3. Why Procedural Compliance Fails
The dominant industry response to disruption is procedural: the project manager convenes a recovery meeting, the scheduler updates the network in P6, the change-order draft circulates for signature, and the time-impact analysis is reconstructed retrospectively from emails, daily reports, and meeting minutes. This pattern fails in three structural ways.
First, the recovery plan is improvised under acceleration pressure. When steel arrives three weeks late on a project with a liquidated-damages clause of $25,000 per day, the project manager has hours to choose between resequencing, premium-time labor, alternative materials, or schedule extension. Without a pre-evaluated set of branches, the choice is made on intuition and partial information, often defaulting to the most expensive option (overtime acceleration) because it is the most legible to ownership. AACE 29R-03 forensic schedule analysis literature documents that improvised recoveries average 18 to 34 percent more expensive than pre-planned contingencies for equivalent disruption classes.

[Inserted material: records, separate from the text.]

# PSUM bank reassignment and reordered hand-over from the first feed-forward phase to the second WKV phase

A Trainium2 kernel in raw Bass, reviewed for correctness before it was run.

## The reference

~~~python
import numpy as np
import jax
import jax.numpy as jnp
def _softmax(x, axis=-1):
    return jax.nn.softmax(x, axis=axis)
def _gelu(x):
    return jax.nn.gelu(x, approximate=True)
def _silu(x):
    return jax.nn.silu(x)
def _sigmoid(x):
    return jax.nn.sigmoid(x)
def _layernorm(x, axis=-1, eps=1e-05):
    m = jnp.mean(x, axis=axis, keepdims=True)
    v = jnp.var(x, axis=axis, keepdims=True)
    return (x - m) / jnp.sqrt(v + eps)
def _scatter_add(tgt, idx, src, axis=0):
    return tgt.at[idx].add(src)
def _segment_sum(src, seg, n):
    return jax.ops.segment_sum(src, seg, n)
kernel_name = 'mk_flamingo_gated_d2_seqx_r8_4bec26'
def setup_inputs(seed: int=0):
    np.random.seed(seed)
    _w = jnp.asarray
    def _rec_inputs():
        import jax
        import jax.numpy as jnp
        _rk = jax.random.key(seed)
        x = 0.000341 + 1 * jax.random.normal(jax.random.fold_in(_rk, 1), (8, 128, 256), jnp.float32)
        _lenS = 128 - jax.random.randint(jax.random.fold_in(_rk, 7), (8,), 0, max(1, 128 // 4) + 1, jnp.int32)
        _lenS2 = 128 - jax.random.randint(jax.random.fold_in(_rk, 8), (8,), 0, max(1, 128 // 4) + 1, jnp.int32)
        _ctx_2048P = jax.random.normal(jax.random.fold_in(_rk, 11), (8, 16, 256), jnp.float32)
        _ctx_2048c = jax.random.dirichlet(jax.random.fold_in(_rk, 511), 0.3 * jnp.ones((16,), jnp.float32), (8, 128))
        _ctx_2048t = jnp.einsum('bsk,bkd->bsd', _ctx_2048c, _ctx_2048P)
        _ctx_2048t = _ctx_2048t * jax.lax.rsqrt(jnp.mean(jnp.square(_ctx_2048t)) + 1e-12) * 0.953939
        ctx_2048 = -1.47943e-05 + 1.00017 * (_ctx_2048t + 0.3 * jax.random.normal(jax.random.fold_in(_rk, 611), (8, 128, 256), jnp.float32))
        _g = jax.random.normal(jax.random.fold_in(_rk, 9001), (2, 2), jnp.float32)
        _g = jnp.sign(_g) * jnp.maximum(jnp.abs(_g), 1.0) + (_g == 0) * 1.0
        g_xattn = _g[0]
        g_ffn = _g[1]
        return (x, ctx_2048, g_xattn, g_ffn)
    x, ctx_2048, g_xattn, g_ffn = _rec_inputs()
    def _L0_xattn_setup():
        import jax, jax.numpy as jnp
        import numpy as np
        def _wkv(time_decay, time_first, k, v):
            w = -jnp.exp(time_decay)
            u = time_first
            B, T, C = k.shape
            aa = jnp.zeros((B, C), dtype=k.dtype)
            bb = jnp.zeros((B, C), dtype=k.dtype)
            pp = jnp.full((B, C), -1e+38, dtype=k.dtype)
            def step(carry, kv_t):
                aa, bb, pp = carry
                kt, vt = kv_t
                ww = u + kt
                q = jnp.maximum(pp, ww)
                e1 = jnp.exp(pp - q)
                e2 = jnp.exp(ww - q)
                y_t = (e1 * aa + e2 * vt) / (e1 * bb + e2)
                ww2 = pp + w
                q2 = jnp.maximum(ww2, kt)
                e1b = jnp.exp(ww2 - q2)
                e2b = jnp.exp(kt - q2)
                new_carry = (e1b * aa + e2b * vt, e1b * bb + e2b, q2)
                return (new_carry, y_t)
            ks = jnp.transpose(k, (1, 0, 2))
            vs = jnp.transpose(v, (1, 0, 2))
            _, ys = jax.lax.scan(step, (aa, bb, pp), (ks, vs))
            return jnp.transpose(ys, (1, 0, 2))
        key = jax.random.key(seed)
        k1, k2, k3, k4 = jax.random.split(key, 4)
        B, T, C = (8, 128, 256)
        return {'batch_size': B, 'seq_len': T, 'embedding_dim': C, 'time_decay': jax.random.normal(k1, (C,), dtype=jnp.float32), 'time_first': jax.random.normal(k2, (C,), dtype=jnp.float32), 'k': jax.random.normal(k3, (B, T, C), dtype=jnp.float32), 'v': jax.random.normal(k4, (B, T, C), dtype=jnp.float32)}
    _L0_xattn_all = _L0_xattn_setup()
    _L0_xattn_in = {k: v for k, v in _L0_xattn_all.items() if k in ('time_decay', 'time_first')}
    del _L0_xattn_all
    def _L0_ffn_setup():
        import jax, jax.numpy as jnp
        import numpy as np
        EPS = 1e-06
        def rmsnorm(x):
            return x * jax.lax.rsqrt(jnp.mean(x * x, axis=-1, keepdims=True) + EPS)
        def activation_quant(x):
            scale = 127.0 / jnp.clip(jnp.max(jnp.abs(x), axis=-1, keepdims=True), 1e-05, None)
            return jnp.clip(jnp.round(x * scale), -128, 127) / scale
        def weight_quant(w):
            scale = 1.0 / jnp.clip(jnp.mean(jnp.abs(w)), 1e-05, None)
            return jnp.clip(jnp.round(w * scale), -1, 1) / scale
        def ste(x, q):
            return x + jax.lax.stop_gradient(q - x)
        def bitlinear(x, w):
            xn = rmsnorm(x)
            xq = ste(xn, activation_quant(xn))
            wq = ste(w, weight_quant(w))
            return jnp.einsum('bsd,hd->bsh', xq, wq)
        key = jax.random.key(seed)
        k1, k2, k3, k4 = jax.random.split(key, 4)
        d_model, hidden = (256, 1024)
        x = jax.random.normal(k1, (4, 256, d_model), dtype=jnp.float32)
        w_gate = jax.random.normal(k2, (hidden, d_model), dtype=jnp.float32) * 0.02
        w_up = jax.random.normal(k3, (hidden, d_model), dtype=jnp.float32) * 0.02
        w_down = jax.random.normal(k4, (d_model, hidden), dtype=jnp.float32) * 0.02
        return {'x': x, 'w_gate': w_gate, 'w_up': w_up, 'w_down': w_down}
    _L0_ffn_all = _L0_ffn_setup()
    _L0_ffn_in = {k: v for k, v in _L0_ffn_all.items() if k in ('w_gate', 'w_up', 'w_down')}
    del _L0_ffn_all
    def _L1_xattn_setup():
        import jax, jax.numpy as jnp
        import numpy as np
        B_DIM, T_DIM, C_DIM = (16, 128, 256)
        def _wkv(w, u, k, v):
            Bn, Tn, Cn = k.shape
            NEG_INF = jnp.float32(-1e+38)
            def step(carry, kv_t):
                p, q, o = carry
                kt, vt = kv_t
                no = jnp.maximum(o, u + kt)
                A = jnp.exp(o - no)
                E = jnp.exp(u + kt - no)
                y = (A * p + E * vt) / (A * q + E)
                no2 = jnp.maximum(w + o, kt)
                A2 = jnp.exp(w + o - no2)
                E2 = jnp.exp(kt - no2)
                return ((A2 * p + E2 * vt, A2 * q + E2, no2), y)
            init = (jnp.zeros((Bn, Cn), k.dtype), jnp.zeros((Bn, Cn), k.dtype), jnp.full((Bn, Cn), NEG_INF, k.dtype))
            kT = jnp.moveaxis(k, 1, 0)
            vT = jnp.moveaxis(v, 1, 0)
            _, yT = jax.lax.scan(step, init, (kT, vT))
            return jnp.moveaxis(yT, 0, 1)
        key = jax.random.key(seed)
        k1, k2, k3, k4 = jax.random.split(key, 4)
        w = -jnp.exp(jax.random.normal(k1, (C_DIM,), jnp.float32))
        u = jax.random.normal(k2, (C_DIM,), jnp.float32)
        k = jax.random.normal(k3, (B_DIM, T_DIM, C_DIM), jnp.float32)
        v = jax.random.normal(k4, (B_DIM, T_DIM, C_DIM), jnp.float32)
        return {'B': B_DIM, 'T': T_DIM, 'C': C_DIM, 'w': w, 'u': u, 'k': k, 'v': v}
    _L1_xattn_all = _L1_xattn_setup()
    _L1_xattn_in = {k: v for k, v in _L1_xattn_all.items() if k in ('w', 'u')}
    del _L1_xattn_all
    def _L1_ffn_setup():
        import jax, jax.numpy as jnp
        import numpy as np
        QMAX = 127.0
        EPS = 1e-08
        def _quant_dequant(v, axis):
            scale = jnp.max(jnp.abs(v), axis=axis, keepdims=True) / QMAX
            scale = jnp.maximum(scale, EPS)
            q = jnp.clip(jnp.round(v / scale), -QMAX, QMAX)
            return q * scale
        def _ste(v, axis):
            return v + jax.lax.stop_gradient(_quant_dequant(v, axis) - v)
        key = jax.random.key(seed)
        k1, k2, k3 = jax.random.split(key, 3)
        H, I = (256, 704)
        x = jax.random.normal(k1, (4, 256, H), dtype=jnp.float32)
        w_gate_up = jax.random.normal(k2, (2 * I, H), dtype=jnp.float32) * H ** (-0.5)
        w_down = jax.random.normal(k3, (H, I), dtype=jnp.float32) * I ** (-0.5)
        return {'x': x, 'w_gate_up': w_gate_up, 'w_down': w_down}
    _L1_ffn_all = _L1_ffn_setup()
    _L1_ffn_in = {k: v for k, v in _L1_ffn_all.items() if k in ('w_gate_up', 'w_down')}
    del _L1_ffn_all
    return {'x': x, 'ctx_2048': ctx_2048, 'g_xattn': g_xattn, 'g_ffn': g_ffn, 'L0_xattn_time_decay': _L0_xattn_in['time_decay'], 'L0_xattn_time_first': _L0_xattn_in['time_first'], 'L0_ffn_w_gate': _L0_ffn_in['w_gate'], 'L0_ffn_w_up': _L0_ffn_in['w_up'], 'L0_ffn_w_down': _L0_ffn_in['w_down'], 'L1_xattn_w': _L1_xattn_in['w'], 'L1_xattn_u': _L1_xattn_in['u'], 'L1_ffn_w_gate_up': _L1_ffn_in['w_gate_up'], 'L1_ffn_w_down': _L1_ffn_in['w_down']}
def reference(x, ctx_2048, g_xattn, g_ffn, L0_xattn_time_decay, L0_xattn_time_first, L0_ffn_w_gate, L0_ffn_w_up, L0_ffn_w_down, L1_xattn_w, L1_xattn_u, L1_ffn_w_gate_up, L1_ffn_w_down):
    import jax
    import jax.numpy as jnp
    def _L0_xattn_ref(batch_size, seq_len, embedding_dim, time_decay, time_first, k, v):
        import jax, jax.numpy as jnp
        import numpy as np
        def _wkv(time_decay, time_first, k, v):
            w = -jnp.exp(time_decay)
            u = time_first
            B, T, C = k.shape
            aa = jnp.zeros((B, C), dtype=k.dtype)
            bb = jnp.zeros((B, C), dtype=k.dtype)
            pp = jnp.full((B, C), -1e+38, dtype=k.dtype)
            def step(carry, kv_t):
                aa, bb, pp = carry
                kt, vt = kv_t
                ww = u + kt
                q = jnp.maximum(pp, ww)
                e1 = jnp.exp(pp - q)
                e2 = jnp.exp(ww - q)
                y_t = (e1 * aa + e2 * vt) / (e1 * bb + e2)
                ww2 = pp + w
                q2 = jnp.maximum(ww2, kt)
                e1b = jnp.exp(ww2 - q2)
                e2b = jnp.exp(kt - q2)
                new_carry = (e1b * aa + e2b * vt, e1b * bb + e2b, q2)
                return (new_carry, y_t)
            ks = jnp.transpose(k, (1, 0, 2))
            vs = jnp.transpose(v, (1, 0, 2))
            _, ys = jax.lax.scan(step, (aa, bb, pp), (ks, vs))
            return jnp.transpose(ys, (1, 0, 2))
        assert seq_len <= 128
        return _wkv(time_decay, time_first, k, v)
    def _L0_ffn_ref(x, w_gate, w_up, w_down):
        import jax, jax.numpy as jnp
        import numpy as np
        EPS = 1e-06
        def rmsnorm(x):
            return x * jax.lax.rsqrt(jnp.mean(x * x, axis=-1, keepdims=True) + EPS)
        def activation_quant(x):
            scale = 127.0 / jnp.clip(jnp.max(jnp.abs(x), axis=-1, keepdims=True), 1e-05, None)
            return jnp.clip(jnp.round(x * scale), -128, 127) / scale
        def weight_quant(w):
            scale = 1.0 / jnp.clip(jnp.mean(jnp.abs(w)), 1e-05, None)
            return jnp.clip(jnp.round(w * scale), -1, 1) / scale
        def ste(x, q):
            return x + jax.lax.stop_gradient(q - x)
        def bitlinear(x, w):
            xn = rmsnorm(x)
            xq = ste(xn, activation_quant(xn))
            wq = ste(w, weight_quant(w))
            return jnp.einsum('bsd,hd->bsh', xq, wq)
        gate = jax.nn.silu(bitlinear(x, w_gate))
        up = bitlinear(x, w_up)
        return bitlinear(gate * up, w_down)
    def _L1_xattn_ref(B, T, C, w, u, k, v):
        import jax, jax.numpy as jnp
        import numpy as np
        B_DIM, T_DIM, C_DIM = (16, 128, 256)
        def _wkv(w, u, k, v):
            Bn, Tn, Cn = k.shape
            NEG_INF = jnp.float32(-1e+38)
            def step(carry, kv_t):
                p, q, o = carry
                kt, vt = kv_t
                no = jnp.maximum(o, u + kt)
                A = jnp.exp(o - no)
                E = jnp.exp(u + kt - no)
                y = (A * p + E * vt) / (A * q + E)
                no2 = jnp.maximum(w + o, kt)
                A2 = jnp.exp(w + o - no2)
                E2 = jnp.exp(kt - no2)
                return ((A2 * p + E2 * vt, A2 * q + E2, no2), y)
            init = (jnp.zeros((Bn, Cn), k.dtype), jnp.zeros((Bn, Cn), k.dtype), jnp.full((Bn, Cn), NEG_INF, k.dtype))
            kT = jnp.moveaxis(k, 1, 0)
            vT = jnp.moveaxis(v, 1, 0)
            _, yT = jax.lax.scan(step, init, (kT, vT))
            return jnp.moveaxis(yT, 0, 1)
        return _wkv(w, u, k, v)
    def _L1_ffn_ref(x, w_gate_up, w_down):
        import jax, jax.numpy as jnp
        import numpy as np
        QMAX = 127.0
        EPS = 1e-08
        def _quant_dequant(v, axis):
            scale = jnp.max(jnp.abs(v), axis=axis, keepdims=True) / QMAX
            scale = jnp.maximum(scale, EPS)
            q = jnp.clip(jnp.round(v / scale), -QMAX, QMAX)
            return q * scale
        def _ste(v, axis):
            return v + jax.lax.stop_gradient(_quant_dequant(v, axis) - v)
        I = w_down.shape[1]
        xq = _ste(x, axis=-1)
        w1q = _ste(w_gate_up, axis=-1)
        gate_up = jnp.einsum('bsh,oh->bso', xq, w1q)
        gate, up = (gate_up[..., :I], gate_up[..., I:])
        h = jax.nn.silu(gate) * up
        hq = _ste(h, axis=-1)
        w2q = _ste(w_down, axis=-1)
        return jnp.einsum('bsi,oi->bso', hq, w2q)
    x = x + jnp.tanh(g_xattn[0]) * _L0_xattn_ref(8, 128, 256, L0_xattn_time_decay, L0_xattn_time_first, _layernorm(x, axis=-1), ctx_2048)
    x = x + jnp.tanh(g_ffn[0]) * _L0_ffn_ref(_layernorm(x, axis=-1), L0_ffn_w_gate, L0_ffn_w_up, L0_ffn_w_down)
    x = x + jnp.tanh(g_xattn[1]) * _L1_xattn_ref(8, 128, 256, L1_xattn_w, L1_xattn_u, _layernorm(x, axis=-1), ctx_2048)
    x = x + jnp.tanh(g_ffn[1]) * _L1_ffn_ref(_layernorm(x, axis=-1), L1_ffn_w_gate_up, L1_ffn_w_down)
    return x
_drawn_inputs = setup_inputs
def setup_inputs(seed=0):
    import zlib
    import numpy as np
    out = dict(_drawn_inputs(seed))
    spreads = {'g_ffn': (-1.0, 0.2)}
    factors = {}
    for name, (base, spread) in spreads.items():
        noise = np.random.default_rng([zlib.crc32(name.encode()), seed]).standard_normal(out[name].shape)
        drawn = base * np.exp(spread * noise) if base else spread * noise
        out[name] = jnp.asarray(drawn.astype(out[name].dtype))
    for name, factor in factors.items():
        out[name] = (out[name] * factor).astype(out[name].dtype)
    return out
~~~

Second, the contemporaneous record required for AIA A201 §15.1.5 notice and for federal time-extension claims is built after the fact. The 21-day notice clock starts at the claim event, but the supporting TIA cannot be produced until weeks or months later, by which point the as-planned state has been overwritten by progress updates. Contractors routinely lose otherwise-meritorious time claims because the schedule of record at the time of claim no longer reflects the planning context that the claim depends on. The Eichleay calculation requires an unaltered as-planned baseline; once P6 has been updated past the disruption window, that baseline must be reconstructed from backup files of varying integrity.

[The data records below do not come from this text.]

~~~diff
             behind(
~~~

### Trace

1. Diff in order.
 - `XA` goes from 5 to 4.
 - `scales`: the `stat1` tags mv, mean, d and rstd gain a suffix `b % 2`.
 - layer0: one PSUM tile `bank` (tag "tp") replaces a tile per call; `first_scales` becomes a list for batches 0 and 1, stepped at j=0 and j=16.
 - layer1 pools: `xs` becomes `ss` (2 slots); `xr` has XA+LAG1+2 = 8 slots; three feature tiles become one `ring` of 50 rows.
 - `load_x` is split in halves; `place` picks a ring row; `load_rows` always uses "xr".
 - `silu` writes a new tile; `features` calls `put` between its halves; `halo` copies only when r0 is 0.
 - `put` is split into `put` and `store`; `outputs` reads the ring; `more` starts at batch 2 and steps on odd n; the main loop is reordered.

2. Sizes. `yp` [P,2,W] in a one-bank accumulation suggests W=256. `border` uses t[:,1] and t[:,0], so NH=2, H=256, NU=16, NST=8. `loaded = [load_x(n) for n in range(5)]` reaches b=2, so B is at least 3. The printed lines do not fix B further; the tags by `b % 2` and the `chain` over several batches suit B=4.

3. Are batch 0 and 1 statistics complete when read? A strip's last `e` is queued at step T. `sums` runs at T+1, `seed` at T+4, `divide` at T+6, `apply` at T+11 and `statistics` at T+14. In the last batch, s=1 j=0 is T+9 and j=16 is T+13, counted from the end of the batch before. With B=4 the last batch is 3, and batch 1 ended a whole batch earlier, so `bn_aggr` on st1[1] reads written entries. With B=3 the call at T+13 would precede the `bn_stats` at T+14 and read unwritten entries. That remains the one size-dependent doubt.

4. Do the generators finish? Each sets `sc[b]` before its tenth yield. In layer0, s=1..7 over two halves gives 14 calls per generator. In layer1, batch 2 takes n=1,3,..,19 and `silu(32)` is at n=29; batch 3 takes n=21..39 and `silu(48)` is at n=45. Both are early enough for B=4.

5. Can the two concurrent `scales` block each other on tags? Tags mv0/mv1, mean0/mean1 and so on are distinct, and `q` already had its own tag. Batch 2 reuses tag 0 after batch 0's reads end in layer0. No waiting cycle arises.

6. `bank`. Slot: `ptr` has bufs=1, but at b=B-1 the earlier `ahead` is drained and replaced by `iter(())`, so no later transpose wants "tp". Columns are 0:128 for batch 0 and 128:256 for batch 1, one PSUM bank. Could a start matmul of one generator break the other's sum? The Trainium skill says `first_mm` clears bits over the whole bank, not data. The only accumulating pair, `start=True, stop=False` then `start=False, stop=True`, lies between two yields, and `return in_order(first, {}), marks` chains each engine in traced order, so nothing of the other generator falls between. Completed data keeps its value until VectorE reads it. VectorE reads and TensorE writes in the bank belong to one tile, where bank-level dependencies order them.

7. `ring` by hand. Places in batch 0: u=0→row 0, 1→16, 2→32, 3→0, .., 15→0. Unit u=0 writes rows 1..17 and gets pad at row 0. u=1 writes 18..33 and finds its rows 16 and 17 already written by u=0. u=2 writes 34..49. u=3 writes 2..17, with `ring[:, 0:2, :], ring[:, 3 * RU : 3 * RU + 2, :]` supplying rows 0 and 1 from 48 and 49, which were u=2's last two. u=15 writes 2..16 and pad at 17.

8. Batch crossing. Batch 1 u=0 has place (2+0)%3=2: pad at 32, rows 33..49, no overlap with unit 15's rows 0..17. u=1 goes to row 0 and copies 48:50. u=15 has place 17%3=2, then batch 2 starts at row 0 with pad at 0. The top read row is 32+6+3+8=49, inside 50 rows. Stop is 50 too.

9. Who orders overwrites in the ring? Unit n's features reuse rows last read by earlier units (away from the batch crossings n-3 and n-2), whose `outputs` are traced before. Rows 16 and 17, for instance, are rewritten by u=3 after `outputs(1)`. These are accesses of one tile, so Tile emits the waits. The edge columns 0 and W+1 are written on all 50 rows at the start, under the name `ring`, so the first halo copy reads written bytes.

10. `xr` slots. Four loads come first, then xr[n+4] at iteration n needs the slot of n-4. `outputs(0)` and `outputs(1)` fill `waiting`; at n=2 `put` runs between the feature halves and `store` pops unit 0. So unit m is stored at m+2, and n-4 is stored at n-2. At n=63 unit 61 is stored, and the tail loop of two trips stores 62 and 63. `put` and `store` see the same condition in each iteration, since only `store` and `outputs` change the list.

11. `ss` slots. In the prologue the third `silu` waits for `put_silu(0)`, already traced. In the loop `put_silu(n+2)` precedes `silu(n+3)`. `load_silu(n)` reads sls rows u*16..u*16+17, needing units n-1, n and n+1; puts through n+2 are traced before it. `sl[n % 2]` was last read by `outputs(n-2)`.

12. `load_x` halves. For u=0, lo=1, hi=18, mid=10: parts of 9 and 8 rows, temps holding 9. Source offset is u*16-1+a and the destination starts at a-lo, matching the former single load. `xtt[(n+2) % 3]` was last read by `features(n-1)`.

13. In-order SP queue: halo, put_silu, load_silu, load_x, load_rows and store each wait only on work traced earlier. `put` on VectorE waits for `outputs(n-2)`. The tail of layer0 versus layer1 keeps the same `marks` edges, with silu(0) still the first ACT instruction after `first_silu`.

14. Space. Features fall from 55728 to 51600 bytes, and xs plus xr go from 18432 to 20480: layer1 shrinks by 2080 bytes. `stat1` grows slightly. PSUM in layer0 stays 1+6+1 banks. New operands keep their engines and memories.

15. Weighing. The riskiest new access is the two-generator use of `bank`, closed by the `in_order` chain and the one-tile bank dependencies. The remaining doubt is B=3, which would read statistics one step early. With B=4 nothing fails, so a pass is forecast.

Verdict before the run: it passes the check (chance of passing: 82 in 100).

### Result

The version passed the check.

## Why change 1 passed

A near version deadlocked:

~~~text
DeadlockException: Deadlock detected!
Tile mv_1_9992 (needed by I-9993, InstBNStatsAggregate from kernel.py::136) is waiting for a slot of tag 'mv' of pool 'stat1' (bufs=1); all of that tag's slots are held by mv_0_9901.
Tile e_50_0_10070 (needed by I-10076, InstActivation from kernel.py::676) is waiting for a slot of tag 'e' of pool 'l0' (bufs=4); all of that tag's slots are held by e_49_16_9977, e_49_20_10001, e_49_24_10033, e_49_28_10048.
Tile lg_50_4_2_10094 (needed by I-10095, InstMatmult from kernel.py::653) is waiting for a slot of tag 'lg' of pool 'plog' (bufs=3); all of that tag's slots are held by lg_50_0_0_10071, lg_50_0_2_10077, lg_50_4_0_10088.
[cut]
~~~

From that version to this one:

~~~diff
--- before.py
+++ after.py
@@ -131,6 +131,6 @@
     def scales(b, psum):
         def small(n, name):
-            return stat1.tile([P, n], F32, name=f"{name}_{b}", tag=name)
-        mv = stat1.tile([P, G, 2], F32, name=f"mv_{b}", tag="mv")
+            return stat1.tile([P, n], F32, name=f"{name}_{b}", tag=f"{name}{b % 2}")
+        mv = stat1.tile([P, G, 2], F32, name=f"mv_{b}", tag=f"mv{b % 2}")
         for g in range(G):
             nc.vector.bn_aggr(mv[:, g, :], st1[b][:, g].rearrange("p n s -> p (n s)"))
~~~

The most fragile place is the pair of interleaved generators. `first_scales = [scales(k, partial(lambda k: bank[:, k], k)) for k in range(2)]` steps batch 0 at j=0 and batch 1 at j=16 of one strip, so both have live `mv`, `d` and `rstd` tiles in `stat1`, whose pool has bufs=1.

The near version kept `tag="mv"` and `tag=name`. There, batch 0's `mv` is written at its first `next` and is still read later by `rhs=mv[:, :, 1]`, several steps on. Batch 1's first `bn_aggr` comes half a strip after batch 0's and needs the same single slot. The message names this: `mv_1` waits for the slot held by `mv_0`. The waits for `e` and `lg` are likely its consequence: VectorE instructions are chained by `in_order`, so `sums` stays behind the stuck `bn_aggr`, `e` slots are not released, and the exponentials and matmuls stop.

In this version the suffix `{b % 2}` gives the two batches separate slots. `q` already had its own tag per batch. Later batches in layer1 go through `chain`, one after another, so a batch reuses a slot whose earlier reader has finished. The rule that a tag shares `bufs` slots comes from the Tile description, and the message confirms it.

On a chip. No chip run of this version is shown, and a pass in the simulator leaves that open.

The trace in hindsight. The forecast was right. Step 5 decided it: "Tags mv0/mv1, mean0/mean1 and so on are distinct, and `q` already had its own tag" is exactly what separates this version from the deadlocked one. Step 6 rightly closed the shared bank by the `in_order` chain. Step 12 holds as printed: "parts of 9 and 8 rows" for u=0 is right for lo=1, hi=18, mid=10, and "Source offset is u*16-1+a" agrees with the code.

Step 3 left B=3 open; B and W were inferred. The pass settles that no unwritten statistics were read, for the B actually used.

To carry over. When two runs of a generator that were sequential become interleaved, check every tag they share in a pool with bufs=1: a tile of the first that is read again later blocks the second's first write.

Third, multi-trade coordination during a recovery is performed by phone and field meeting, not by a structural conflict-detection process. When the structural subcontractor's recovery plan moves a concrete pour to a floor where the mechanical contractor is staging equipment, the conflict surfaces only when the conflict actually materializes on site. The procedural pattern detects conflicts through collision; the architectural alternative would detect them at the moment a contingency branch is proposed.
These are not failures of project management diligence. They are failures of architectural shape: the planning system was never designed to carry alternative branches as governed, validated, contractually-aware objects. Adding a "scenarios" feature to P6 does not change the shape, because the underlying network-analysis model still admits exactly one promoted state at a time.
4. What the AQ Forecasting Engine Provides
The Adaptive Query forecasting engine, disclosed under USPTO provisional 64/049,409, specifies a planning graph in which the project schedule is maintained as a set of branches with explicit promotion, containment, and credentialing semantics. The promoted branch is the current working schedule that drives field execution. Contained branches are pre-evaluated alternatives — weather contingency, supply contingency, acceleration, descope, design-change response — each carrying full resource loading, cost-loading, sequencing constraints, and a code-and-contract compliance evaluation. Containment is not a flag on a row; it is a structural state that conditions which branch is visible to which consumer and under what credential.
Branch promotion is a credentialed mutation. Promoting a contingency branch from contained to active state requires an authority-credentialed observation — the project manager's signed determination, the owner's representative's concurrence where required by contract, the building official's acknowledgment for code-affecting changes. The promotion event is recorded as lineage with full evidential weighting, so the contemporaneous record required by AIA §15.1.5 and FAR 52.236 is produced as a structural by-product of the decision rather than as a retrospective reconstruction.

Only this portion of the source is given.